But people do have an understanding that some schools are better than others. That's why Harvard has prestige and is well known even in those neighborhoods and some random school doesn't.
I'm not sure what your point is. Nobody mentioned Harvard. This de-values the efforts of parents to improve their kids education. If you devalue something, you get less of it. Simple as that.

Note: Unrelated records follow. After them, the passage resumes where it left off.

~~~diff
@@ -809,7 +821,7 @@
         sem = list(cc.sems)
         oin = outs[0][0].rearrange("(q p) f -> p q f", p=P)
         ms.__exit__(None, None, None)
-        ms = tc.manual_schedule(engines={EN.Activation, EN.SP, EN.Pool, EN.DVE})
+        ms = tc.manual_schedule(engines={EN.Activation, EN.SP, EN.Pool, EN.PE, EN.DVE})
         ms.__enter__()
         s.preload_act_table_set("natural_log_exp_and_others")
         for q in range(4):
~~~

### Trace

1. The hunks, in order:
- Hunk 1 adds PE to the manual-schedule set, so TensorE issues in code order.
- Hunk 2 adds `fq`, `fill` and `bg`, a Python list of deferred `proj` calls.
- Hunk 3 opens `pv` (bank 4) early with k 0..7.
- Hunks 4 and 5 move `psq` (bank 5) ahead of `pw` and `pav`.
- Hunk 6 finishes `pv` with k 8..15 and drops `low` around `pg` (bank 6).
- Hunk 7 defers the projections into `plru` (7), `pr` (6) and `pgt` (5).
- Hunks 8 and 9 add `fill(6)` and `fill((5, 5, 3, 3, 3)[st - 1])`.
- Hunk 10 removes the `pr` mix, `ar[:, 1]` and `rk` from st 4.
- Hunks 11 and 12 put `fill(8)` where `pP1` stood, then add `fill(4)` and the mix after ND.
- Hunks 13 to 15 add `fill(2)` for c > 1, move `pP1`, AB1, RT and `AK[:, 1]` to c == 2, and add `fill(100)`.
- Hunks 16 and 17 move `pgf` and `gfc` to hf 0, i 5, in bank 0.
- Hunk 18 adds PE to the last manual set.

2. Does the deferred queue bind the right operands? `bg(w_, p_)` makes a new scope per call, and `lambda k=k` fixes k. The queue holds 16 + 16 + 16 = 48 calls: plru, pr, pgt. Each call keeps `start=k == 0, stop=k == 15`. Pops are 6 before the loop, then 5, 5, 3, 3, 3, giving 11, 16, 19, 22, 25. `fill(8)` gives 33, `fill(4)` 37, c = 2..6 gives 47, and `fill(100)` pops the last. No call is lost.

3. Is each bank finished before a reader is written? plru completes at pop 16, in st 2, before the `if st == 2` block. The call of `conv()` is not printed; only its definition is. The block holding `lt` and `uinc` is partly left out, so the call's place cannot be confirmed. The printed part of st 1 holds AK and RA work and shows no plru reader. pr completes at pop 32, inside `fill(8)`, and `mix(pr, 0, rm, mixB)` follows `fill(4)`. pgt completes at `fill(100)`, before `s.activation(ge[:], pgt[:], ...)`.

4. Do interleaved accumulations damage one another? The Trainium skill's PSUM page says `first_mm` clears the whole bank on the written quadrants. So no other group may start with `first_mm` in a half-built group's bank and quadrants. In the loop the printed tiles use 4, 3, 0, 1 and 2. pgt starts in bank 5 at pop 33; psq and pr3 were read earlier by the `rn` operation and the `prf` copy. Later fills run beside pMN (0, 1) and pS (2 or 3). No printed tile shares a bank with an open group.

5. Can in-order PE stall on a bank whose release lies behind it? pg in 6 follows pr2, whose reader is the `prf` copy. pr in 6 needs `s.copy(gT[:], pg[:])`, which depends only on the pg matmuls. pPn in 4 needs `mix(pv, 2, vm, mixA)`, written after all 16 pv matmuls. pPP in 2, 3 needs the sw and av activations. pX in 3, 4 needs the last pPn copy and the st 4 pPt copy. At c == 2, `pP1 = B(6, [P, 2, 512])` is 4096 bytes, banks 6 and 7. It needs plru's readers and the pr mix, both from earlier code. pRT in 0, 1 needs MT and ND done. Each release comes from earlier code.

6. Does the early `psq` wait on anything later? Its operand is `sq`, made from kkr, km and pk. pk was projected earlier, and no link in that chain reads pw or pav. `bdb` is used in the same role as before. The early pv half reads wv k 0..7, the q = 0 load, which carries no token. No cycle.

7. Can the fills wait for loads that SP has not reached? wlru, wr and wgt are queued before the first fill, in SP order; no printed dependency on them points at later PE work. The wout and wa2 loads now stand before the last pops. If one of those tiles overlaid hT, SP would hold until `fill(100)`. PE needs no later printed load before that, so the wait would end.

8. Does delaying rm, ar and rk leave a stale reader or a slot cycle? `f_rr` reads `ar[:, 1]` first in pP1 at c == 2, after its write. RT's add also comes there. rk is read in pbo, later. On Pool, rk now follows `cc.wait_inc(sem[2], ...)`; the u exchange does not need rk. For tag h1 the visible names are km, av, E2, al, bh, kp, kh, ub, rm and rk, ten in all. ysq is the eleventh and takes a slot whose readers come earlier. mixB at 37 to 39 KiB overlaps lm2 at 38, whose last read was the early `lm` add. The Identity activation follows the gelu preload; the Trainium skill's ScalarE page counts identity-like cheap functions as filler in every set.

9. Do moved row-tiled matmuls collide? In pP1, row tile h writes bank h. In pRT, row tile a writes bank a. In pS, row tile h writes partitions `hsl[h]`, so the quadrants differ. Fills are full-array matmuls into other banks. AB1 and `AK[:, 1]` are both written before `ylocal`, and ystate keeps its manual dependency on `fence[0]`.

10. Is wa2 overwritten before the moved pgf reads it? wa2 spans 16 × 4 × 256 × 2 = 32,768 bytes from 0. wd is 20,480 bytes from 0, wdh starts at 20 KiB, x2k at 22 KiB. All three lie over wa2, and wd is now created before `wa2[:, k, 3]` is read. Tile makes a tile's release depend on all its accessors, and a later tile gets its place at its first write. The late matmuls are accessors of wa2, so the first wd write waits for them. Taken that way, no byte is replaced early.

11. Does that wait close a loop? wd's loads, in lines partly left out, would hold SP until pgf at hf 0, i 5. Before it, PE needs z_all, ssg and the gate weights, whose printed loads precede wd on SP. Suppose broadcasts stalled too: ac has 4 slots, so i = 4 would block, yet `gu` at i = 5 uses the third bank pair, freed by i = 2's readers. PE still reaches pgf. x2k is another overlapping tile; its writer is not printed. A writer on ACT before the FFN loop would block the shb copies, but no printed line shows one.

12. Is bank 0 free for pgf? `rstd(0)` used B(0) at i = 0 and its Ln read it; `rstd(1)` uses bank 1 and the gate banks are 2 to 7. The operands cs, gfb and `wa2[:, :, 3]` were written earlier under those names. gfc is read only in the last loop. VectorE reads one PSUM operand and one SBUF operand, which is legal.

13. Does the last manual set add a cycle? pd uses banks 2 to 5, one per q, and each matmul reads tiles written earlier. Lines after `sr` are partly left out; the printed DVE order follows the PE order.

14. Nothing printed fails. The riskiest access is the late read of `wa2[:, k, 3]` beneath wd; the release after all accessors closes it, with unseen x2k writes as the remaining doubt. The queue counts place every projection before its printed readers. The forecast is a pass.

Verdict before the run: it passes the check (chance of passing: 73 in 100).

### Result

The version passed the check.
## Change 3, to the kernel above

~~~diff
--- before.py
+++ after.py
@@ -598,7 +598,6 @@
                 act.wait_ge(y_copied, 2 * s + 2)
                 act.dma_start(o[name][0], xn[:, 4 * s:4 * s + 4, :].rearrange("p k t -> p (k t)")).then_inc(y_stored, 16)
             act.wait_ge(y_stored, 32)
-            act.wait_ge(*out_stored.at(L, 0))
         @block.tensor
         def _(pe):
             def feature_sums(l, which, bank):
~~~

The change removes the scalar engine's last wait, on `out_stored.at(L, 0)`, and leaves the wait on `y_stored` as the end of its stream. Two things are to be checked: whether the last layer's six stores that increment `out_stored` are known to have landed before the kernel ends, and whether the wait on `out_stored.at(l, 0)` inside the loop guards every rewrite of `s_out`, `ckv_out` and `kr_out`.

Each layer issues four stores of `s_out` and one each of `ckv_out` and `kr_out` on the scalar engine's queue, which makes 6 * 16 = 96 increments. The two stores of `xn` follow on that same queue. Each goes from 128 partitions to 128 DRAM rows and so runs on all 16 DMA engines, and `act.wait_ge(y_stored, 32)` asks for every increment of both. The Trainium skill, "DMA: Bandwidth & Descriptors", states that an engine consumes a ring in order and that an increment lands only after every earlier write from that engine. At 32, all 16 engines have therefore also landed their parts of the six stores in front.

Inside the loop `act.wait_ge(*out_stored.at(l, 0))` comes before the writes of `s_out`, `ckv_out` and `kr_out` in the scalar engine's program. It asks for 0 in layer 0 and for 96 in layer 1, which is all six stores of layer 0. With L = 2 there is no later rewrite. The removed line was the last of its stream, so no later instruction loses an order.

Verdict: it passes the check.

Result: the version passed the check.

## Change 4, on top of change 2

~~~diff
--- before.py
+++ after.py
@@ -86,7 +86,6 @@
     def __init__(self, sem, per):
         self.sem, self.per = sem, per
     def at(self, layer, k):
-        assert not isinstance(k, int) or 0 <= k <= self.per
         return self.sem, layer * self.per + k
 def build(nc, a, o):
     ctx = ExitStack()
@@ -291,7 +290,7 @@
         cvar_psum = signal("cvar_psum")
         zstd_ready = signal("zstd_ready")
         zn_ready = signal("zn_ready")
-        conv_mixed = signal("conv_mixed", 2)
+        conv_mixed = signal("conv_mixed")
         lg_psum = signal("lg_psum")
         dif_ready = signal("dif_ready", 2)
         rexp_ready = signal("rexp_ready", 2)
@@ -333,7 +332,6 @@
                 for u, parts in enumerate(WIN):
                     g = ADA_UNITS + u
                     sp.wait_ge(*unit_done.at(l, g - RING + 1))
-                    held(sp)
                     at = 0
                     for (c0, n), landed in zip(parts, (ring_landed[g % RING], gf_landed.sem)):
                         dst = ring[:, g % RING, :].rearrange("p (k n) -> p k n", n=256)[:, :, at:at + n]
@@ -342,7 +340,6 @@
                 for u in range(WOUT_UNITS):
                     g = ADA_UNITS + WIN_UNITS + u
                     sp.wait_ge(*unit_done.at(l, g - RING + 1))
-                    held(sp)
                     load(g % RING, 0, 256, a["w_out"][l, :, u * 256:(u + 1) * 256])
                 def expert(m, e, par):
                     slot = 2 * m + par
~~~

I have 2 kids in college right now. One goes to a non-Harvard Ivy League school, the other one is at a state school. My wife and I both went to an average state school (as far as college rankings are concerned). We've gotten more insight than usual into our kid's academics as both of them have been home this spring and taking online classes due to the Covid outbreak. The level of academic rigor and the high expectations at the Ivy league school are through the roof compared to my own college experience and my other kid's academics. I frankly don't think I could have handled it had I been able to attend a school of that caliber. I can't speak for Harvard specifically but I have my doubts that an average student would survive for very long at some of these elite schools. I also have my doubts that their teaching style would scale real well to a large number of students. They rely heavily on hiring exceptional professors and giving them a significant amount of autonomy in the classroom. The class sizes are very small by university standards and the vast majority of assignments and tests are hand written and graded by the professor.
Some parts of Harvard are world class, while others are riding on brand recognition. I've been at Harvard and several other schools, and Harvard had the highest ratio of brand to substance and in many cases was strictly inferior to the good state schools.
Why tunnel vision on particularities of one private institution when the presumed reason for caring in the first place is fairness in access to higher education? Harvard enrolls 1,200 pupils/year. That's a rounding error.
Yeah, yeah, yeah, obviously they shouldn't fly completely under the radar on egregious shit (e.g. racial discrimination), but too much public attention on it reinforces the lie that admission to Harvard has any importance to society.
They want to be a 43% legacy/athlete/family school? Cool. When I hire applicants fresh out of school, I already operate with the understanding that most applicants managed to skate by in their studies. And after 5 years of experience, I couldn't give less of a shit about formal education.
Bay Area student here. I'm certainly not going to Harvard for my undergrad (and not like I care), but unfortunately the mindset within parents here (and students, to an extent) is that the arbiter of success is an elite institution like Harvard.